There were three of us in the smoke-room of the ship – me, my very good friend, and, in the opposite corner, a shy man, the editor, as we knew out later, of a New York Sunday paper.
My friend and I were talking about habits, good and bad.
“After the first few months,” my friend said, “it is as easy to be a saint as to be a sinner; it becomes a habit.”
“I know,” I interrupted, “it is as easy to jump out of bed early in the morning as to say 'All Right,' and turn over for another five minutes of sleep, when you have got the habit. Not to swear is as easy as to swear, if you make a custom of it. A piece of bread and water is as delicious as champagne, when you got used to its taste. It is only a question of making your choice and getting used it.”
He agreed with me.
“Now take one of my cigars,” he said, pushing his open cigar case to me.
“Thank you,” I replied quickly, “I'm not smoking during this trip.”

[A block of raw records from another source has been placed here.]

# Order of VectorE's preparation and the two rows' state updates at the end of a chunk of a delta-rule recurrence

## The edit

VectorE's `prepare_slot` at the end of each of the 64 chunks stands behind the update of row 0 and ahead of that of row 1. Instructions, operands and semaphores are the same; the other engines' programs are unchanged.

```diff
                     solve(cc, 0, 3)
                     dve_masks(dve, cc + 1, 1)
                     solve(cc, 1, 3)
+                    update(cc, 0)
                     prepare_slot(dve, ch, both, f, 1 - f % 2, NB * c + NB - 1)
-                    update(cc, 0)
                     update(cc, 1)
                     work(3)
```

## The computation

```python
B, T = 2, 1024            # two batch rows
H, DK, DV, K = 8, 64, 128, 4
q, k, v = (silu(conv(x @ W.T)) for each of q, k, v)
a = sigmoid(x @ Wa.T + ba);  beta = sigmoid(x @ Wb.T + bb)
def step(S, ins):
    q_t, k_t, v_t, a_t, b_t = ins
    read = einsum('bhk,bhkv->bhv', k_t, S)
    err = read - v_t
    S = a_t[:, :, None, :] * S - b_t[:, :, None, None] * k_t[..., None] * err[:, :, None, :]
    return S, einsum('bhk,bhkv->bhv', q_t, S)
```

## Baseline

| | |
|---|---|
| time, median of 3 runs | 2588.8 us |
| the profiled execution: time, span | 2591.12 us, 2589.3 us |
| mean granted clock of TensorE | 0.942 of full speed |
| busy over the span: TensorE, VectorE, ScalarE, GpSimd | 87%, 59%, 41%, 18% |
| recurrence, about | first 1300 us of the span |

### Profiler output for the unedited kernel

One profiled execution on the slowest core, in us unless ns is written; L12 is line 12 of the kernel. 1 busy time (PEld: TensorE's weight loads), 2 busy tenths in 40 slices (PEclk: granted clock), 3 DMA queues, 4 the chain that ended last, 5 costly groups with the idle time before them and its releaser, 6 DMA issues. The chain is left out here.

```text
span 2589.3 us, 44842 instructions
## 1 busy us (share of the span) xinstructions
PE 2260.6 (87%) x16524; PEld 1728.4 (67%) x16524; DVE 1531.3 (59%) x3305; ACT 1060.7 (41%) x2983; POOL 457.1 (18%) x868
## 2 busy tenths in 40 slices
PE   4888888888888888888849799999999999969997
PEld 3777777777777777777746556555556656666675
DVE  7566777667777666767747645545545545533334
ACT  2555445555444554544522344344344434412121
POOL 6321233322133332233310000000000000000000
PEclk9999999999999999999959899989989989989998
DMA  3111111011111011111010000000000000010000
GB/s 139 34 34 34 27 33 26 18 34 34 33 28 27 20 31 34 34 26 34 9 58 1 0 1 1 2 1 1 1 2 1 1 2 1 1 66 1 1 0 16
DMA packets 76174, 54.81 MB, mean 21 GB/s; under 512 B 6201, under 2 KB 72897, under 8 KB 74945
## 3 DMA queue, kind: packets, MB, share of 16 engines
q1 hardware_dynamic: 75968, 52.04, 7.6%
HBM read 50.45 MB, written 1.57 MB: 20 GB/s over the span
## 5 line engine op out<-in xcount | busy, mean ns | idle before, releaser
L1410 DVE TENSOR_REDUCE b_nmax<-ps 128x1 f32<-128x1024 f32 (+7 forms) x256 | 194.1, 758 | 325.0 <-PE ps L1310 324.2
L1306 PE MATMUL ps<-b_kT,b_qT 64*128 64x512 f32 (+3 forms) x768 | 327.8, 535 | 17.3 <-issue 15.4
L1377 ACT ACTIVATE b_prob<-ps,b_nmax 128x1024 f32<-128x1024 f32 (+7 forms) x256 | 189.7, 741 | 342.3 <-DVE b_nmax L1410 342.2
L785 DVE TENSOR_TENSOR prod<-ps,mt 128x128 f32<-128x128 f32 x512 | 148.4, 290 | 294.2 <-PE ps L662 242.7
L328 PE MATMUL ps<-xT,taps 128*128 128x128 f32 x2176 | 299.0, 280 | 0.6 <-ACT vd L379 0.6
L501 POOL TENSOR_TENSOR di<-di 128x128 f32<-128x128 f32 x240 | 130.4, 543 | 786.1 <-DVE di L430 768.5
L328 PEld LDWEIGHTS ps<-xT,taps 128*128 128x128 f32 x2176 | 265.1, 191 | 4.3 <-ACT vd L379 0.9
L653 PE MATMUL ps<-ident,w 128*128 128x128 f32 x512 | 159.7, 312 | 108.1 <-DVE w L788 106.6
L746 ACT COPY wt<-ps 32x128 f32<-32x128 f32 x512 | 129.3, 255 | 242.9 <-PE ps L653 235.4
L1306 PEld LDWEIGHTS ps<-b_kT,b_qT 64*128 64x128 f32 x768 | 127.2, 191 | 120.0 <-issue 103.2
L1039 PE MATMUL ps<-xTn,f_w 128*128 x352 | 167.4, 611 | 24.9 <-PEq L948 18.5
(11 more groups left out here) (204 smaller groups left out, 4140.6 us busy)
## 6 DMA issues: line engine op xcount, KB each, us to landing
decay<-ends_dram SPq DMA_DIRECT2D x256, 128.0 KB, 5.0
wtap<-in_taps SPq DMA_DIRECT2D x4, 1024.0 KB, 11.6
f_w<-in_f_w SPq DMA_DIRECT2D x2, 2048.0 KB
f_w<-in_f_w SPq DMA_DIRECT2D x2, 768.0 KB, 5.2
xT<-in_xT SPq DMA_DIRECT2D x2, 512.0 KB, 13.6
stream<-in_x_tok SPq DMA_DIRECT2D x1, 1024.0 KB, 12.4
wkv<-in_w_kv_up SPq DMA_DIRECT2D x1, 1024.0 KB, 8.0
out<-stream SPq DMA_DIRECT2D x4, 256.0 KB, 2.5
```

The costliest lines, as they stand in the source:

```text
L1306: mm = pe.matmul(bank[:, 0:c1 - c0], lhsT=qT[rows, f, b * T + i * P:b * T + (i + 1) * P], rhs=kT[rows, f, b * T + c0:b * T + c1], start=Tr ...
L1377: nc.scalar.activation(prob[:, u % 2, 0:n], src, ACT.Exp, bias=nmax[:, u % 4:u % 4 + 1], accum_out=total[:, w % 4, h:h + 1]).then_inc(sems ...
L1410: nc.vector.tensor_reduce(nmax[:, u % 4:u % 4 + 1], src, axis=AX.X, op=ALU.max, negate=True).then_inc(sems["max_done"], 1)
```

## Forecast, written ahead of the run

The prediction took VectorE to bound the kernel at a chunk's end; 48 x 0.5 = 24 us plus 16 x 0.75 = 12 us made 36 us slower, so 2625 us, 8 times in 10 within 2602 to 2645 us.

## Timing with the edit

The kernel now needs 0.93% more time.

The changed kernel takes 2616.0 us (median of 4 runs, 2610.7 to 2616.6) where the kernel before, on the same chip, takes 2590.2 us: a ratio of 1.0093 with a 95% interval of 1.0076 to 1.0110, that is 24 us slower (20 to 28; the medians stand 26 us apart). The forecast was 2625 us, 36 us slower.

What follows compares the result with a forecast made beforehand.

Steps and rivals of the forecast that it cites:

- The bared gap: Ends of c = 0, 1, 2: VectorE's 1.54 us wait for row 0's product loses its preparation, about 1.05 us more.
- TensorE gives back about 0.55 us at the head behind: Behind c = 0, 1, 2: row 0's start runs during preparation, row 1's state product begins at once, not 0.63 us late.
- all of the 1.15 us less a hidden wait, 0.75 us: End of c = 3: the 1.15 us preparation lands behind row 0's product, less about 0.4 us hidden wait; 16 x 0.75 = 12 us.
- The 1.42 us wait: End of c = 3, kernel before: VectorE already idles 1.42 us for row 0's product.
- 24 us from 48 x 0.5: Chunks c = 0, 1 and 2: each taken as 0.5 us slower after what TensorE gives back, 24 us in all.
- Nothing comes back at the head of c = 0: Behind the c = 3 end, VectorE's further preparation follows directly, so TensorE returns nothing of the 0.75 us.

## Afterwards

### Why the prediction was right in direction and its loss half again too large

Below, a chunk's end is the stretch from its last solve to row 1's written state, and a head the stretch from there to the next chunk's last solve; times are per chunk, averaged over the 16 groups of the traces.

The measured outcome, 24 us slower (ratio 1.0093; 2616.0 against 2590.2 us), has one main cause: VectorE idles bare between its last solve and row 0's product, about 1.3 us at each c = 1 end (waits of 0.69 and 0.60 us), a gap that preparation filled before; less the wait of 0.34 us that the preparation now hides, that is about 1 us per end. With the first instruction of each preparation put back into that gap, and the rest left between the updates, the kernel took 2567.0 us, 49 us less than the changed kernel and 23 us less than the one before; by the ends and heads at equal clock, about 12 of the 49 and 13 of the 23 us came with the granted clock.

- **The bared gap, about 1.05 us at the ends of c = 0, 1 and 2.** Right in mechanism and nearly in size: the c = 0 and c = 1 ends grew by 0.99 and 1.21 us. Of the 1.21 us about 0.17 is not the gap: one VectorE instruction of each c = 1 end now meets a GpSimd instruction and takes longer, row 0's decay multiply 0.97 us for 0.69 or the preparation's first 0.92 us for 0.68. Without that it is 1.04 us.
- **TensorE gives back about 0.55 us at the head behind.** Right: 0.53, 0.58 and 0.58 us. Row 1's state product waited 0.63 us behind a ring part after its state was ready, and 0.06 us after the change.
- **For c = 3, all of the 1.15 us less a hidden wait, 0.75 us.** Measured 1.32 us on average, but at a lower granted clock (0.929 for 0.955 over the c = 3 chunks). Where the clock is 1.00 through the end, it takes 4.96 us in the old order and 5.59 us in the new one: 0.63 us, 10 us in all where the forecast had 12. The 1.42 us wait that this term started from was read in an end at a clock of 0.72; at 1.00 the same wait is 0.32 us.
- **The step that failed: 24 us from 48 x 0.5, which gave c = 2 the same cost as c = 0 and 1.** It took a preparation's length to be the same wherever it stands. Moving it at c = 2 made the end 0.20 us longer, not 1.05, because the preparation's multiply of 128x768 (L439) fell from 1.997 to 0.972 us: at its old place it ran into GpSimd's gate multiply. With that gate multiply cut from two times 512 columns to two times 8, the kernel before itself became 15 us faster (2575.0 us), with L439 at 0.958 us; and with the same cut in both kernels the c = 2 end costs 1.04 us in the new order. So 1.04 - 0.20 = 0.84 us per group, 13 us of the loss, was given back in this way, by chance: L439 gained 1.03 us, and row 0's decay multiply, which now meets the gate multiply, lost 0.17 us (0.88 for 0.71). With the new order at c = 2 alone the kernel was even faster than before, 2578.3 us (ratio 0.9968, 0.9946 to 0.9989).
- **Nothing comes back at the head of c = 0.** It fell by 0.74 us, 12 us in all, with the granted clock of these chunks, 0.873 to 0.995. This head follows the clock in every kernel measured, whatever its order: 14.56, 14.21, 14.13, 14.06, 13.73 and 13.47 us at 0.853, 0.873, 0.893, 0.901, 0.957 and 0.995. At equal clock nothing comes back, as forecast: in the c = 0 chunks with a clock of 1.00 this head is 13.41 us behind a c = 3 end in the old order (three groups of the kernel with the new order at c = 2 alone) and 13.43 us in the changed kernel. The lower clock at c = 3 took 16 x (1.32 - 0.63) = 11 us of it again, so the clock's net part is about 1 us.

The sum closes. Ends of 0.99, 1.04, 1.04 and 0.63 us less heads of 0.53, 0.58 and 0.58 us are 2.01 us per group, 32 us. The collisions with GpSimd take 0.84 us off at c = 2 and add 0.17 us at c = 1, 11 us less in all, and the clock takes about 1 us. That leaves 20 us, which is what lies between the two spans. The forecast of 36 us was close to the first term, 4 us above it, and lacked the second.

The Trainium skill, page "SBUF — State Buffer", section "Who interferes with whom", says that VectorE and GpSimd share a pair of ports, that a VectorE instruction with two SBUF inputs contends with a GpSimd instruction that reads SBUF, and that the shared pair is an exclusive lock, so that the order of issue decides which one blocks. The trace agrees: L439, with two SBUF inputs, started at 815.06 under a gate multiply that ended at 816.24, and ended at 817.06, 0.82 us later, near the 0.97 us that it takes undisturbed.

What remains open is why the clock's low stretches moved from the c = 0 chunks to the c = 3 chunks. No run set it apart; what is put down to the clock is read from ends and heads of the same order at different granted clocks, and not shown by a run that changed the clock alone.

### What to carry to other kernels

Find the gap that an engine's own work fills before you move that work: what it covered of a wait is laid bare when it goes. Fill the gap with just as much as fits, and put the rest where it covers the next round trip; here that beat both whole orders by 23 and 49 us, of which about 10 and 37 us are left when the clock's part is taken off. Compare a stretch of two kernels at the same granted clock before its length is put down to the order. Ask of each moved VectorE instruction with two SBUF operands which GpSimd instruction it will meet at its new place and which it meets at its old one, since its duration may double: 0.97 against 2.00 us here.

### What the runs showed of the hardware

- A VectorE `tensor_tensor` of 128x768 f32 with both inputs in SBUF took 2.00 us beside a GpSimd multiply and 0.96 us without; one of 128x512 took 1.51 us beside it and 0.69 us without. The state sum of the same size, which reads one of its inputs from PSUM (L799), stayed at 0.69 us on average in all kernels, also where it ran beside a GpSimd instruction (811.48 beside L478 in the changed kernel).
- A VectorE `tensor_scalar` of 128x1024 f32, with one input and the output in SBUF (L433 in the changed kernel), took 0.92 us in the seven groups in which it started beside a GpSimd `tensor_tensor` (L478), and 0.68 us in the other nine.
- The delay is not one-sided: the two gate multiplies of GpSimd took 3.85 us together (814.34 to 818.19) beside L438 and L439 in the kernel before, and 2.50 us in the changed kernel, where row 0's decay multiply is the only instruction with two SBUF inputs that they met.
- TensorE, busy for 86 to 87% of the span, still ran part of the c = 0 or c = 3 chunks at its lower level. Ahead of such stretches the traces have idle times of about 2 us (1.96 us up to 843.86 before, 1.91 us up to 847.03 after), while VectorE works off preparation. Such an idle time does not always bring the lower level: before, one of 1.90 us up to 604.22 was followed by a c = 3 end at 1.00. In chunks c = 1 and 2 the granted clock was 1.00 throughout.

“Don't be afraid,” he answered, “It was just an argument. One of these cigars would make you ill for a week.”
I agreed.
“Very well,” he continued. “As you know, I smoke them all day long, and enjoy them. Why? Because that is my habit. Many years ago, when I was a young man, I smoked very expensive Havanas. It was necessary for me to buy cheaper tobacco. I was living in Belgium and one friend showed me these. I don't know what they are made of – probably cabbage leaves soaked in guano[1]; they tasted to me like that at first – but they were cheap, they cost me three a penny. I decided to like them, and started with one a day. It was terrible work, I admit, but as I said to myself, nothing could be worse than the Havanas themselves in the beginning. Before the end of the month I could think of them without disgust, at the end of second I could smoke them without discomfort. Now I prefer them to any other brand on the market.”
He leant back and puffed great clouds into the air, filled the small room with a terrible smell.
“Then again,” he continued after a pause, “Take my wine. No, you don't like it.” (my face betrayed me.) “Nobody does, no one I have ever met. Three years ago, when I lived in Hammersmith, we caught two thieves with it. They opened the cupboard, and drank five bottles of it. A policeman found them later, sitting on a doorstep a hundred yards from my house. They were too ill and went to the police station like lambs, because he promised to send the doctor to them the moment they were safe in the cells. Since then I leave a bottle on the table every night.
Well, I like that wine. I drink several glasses, and I feel like I'm a new man. I took it for the same reason that I took the cigars – it was cheap. It is sent from Geneva, and it costs me six shillings a dozen of bottles. How they do it I don't know. I don't want to know.
“I knew one man,” my friend continued, “All day long his wife talked to him, or at him, or of him, and at night he fell asleep to the rising and falling rhythm of what she thought about him. At last she died, and his friends congratulated him, they thought that now he would enjoy peace. But it was the peace of the desert, and the man did not enjoy it. For twenty-two years her voice had filled the house, penetrated through the conservatory, and floated into the garden.